* FTSE 100 down 0.1 pct, retreating from 8-month peak
* UK jobless data fuels rate hike expectations
* Analyst downgrades flag earnings, valuation concerns
By Toni Vorobyova
LONDON, Jan 22 Britain's FTSE 100 retreated from
8-month highs on Wednesday, with strong jobs data raising the
spectre of interest rate hikes, and with analysts highlighting
concerns about companies' weak earnings and high valuations.
Data showed the unemployment rate dropped to 7.1 percent in
the three months to November, below even the most optimistic
analyst forecast and just a decimal point above the threshold
where the Bank of England has said it may think about raising
Although the strength in job creation is good news for
British business, the prospect of higher rates is not, as it
will increase borrowing costs for companies and consumers alike
and reduce the appeal of equity investments.
"We are in the phase of the economic cycle where you are
recovering with spare capacity. But at some point you will run
out of slack.

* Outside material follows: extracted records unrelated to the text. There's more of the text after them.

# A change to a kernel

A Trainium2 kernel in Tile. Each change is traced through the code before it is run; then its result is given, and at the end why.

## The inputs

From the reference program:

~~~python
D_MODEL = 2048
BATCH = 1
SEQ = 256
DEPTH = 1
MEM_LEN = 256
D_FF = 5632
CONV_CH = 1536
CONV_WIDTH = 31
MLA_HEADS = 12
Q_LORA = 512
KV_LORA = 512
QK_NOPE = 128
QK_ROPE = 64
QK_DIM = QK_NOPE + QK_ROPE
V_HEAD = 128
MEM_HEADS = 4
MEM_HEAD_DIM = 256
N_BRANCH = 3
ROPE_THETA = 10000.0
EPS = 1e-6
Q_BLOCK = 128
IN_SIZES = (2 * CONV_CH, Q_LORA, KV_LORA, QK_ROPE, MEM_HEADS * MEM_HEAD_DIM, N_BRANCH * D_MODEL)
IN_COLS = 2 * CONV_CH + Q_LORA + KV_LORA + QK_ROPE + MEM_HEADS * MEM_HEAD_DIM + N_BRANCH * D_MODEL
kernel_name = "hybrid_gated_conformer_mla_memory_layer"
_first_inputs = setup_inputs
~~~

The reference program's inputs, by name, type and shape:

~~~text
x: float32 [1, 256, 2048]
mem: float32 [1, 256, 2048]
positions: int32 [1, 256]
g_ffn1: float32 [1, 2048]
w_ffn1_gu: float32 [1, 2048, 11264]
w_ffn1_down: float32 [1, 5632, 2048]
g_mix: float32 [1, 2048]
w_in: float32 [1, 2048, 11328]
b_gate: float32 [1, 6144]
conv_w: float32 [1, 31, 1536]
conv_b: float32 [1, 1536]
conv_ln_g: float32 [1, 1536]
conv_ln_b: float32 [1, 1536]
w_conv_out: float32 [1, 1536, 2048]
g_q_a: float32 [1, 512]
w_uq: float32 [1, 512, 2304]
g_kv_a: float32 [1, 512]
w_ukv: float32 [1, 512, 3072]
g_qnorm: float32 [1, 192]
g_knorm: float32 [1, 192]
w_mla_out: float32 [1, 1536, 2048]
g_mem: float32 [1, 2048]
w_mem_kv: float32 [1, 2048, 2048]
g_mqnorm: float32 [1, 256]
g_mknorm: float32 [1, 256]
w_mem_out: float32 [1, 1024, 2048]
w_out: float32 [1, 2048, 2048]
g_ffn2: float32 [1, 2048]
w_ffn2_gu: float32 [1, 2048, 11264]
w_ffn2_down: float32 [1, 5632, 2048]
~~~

We are approaching that period but we are not
there yet," said Steven Bell, director of global macro at F&C
"It's still positive for equities but we are moving into the
space where the biggest space is to be short bonds."
Bell's own positions include a modestly long one on global
equities and a short one on British gilts, whose prices fell on
Wednesday as the market moved to price in a hike sooner.
The FTSE 100 share index, meanwhile, edged lower after the
jobs data, to trade down 7.66 points, or 0.1 percent, on the day
at 6,826.60 points by 1139 GMT.
The retreat came after the index, which is in overbought
territory according to the 7-day relative strength indicator
(RSI), hit an eight-month high of 6,867.42 points on Tuesday.
Analyst downgrades were behind most of the key single stock
fallers, as they raised concerns about the weak start to the
earnings season and the stretched valuations.
Royal Bank of Scotland fell 3.1 percent after UBS
downgraded the stock to "sell" from "neutral", saying that the
share price already reflects much of the progress that they
think the group will make in the next 18 months.
While company specific, such concerns underscore a broader
trend of stretched valuations, with analysts saying that company
earnings now need to show strong growth to justify any further
gains in share prices.
So far, though, the company updates are not really
delivering. Brewing giant SABMiller fell for a second
day as Tuesday's disappointing sales figures translated into
price target downgrades from the likes of Credit Suisse, Exane
BNP Paribas and Deutsche Bank.
Meanwhile shares in William Hill, which issued a trading
update last week, suffered after HSBC cut its price target to
350 pence, which was below current levels.
"Valuation is not compelling given threats to earnings and
we see little to attract the marginal buyer," it said in a note.
Overall, Thomson Reuters StarMine SmartEstimates predict
that FTSE 100 companies will on average miss consensus 2013
earnings expectations by 0.8 percent, based on the up-to-date
forecasts from the historically most accurate analysts.